According to the stress difference of stem cell recruitment, differentiation and osteogenesis, in the initial stage of rat fracture healing (stem cell recruitment period), the nut 14 is adjusted to the right end of the right strut 4, and the spring 3 is in a state of free length. At this time, the overall rigidity of the fixed bracket It is about 12.6N/mm. Due to the effect of the flexible rod, the degrees of freedom on both sides of the bone section are relatively large. Under the action of rehabilitation stress, the fractured end bears the comprehensive stress of multiple directions, which is conducive to the recruitment of stem cells. One week later, the stem cells start to differentiate (differentiation period), and the nut 14 is rotated to the left along the right strut 4, the spring 3 is compressed by force, the stiffness increases, and the degrees of freedom on both sides of the bone section become smaller. At this time, the overall stiffness of the fixed bracket is about 30N/mm--35N/mm is conducive to the differentiation of stem cells into chondrocytes and osteoblasts. Two weeks later, in the later stage of healing (osteogenic stage), the nut 14 is rotated to the left along the right strut 4 to fully compress the spring, and the rigidity of the fixed bracket reaches the highest 56.3N/mm, minimizing the degrees of freedom on both sides of the bone section. Increase the stability of the broken end and facilitate the healing of the fracture.

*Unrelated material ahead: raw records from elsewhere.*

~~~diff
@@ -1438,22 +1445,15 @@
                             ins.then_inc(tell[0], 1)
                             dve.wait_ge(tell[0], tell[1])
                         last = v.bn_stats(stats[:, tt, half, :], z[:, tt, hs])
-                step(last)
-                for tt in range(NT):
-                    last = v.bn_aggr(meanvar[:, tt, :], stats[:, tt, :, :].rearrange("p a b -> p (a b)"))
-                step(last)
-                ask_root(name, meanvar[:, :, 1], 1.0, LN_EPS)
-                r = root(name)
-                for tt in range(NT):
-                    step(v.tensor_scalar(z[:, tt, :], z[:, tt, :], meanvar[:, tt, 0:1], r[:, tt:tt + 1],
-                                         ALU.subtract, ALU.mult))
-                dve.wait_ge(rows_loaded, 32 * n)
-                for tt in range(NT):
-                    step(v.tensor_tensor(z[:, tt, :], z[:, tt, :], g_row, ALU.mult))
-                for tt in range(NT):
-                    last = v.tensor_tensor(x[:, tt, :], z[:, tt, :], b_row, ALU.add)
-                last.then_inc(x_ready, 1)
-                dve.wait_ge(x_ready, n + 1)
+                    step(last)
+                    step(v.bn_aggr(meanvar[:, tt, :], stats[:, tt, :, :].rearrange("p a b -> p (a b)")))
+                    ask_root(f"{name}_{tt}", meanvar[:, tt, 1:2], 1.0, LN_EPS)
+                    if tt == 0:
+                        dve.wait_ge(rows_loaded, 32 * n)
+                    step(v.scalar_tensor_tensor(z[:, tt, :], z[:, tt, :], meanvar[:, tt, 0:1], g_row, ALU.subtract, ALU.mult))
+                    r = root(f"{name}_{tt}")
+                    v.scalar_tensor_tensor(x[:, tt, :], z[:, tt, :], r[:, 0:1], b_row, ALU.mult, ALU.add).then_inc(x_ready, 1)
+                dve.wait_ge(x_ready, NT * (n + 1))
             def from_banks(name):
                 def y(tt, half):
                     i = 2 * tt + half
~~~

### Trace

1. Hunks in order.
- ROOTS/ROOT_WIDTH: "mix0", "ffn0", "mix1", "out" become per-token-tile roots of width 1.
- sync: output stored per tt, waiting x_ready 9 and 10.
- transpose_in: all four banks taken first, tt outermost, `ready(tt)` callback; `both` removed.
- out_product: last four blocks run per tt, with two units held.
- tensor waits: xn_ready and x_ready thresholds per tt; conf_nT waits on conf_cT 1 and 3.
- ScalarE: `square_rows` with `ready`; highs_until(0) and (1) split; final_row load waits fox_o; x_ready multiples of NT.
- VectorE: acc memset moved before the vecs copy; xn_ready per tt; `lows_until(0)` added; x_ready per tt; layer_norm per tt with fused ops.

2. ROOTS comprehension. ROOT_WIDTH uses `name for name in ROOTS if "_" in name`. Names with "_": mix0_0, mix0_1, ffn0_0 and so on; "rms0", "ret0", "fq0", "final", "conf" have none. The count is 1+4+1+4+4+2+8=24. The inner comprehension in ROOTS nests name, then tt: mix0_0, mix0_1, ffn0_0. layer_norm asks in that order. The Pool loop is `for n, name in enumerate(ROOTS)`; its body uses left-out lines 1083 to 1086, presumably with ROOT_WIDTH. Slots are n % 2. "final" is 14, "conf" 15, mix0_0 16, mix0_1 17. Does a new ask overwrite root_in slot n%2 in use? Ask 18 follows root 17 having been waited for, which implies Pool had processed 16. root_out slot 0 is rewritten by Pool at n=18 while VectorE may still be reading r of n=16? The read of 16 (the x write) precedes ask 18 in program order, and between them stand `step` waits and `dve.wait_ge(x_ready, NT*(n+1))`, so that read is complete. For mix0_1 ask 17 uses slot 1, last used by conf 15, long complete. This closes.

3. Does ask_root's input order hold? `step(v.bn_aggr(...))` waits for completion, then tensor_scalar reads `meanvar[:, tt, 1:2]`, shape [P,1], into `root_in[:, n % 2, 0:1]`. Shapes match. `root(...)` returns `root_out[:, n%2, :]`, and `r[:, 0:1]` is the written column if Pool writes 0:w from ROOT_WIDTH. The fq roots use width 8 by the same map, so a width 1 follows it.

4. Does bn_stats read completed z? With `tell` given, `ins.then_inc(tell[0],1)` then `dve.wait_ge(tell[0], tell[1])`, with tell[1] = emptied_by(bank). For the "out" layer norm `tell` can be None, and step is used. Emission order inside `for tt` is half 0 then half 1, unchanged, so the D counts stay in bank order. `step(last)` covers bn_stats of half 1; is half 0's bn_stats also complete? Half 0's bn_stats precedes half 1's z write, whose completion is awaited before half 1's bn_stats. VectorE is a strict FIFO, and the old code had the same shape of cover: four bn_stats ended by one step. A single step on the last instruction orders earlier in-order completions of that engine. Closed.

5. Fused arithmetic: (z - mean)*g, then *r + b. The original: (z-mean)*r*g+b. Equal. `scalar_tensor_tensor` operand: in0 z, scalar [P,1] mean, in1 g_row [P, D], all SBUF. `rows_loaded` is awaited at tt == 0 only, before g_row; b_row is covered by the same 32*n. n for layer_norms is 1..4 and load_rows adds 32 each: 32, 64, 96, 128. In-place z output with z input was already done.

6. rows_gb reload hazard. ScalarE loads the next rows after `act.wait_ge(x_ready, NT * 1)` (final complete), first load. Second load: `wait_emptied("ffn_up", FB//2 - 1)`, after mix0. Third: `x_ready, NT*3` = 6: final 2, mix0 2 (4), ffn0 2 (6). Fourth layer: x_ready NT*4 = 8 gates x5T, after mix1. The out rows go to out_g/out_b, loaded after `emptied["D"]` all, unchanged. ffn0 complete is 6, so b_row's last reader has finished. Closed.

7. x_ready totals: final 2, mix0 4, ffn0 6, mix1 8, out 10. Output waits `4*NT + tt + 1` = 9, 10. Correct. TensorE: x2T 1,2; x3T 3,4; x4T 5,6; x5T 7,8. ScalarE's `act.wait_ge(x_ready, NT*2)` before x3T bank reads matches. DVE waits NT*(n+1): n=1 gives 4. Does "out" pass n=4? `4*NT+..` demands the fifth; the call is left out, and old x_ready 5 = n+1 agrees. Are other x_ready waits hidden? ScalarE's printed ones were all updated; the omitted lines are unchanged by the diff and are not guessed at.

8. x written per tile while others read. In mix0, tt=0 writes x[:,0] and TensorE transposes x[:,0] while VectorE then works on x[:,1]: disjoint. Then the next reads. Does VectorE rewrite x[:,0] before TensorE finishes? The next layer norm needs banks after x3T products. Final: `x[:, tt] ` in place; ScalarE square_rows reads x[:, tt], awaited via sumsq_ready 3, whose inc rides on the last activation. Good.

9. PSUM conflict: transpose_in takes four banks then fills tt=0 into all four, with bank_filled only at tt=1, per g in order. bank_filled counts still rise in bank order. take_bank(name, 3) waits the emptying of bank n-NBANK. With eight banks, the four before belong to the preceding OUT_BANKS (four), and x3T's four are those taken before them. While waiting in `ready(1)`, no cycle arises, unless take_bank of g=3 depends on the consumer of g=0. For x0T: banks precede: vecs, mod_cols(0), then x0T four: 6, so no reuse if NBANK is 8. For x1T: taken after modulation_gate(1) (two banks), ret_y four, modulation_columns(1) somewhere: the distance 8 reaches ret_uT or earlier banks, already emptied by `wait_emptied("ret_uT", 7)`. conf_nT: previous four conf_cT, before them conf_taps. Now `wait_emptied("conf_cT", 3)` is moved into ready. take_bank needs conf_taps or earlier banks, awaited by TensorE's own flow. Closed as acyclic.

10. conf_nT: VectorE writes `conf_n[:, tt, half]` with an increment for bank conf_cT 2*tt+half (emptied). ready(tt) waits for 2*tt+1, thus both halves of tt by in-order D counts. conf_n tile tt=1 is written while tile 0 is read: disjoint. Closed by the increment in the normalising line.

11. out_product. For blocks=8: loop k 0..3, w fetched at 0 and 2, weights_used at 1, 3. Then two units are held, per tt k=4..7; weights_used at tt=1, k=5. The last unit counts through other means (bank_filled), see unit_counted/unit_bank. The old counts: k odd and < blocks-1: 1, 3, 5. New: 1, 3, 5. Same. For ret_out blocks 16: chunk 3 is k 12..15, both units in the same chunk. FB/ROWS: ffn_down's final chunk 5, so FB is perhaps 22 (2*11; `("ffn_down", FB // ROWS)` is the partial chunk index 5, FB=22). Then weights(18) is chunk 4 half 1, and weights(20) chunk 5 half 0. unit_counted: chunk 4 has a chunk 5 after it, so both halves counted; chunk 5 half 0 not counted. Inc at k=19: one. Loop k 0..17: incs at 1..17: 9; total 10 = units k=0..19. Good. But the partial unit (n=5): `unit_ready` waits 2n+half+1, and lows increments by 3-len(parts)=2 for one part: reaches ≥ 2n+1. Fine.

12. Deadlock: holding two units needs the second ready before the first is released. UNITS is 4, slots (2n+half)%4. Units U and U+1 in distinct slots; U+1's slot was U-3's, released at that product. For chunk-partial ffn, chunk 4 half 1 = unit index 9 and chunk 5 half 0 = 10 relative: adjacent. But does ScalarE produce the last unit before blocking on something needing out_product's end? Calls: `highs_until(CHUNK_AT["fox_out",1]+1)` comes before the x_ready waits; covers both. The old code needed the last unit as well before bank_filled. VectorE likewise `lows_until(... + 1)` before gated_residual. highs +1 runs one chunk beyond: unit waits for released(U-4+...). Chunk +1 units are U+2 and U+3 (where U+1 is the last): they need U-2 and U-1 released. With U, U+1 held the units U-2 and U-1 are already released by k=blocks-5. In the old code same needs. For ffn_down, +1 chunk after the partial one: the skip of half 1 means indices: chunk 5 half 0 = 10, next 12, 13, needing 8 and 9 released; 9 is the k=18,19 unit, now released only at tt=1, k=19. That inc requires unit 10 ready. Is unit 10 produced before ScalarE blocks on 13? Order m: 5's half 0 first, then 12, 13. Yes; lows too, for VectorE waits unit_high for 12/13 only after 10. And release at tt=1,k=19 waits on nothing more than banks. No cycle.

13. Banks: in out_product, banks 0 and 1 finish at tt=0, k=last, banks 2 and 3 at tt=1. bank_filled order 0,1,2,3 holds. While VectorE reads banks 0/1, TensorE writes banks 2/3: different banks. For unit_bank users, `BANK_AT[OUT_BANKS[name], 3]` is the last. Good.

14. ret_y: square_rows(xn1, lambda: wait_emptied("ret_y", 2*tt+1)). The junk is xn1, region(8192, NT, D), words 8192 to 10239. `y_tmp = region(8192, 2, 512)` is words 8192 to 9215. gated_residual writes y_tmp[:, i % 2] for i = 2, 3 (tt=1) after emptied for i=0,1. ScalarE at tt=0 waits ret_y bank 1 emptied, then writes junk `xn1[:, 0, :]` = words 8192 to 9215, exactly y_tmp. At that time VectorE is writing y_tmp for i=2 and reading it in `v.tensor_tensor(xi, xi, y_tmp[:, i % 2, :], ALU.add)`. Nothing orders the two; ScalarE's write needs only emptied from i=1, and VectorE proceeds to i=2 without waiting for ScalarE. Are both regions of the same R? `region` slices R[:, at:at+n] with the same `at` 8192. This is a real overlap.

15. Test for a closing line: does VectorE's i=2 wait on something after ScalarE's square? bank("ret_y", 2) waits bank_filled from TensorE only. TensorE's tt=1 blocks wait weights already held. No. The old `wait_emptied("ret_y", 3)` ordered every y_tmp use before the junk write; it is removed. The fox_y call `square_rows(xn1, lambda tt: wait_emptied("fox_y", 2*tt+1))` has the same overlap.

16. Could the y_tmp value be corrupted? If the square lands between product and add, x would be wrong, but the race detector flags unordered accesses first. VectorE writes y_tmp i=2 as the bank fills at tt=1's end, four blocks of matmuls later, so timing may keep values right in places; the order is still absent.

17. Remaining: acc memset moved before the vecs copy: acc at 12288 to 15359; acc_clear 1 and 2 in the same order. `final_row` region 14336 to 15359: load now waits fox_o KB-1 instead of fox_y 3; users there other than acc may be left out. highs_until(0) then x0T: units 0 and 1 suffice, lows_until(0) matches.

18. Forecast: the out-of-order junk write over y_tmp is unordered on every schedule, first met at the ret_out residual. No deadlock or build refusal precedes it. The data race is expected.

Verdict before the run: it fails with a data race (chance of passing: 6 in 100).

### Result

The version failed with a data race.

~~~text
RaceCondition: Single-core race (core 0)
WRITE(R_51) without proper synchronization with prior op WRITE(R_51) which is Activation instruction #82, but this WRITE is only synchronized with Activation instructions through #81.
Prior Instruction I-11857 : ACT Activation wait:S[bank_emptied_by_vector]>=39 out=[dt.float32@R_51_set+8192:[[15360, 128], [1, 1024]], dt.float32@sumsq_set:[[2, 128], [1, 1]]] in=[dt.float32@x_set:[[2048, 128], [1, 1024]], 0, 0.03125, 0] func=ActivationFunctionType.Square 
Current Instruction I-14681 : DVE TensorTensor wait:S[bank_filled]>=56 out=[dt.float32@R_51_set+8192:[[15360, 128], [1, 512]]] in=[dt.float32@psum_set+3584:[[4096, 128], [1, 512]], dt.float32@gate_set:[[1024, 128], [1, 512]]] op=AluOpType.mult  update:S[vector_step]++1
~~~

The above description of the disclosed embodiments is provided to enable any person skilled in the art to make or use the present application. Various modifications to these embodiments will be readily apparent to those skilled in the art, and the general principles defined herein may be implemented in other embodiments without departing from the spirit or scope of the application. Therefore, the present application will not be limited to the embodiments shown herein, but is to be accorded the widest scope consistent with the principles and novel features disclosed herein.

Claims (5)

1. A fracture external fixation bracket with variable stiffness is characterized in that it comprises a stiffness adjustment rod, a beam and a steel needle; The stiffness adjusting rod includes a left pole and a right pole, the outside of the right pole is equipped with a nut that can rotate along the right pole, a flexible rod is connected between the left pole and the right pole, and the A spring is sheathed outside the flexible rod, one end of the spring is in contact with the right end of the left strut, and the other end of the spring is in contact with the left end of the nut; By operating the nut to move along the right pole, the nut and the left pole can compress the spring to different degrees, so that the spring can produce different degrees of lateral stiffness, thereby changing the overall stiffness of the fixed bracket; The left pole is fixedly connected to the left crossbeam, the right pole is fixedly connected to the right crossbeam, the left crossbeam and the right crossbeam are respectively connected with steel needles, and the steel needles protrude from the lower ends of the left crossbeam and the right crossbeam. 2. A fracture external fixation bracket with variable stiffness as claimed in claim 1, wherein the right end of the left strut is provided with a protruding part, and the right end surface of the protruding part is provided with a button for positioning the left end of the spring. first groove. 3. A fracture external fixation bracket with variable stiffness according to claim 2, characterized in that, the left end surface of the nut is provided with a second groove for positioning the right end of the spring. 4. A fracture external fixation bracket with variable stiffness according to claim 1, wherein the spring is a cylindrical compression spring. 5. A fracture external fixation bracket with variable stiffness according to claim 1, characterized in that, the left beam or the right beam comprises a first beam plate and a second beam plate that cooperate with each other, and the first beam After the plate and the second beam plate are assembled, a through hole is left in the middle, the steel needle passes through the through hole, and the first beam plate and the second beam plate are detachably connected by screws.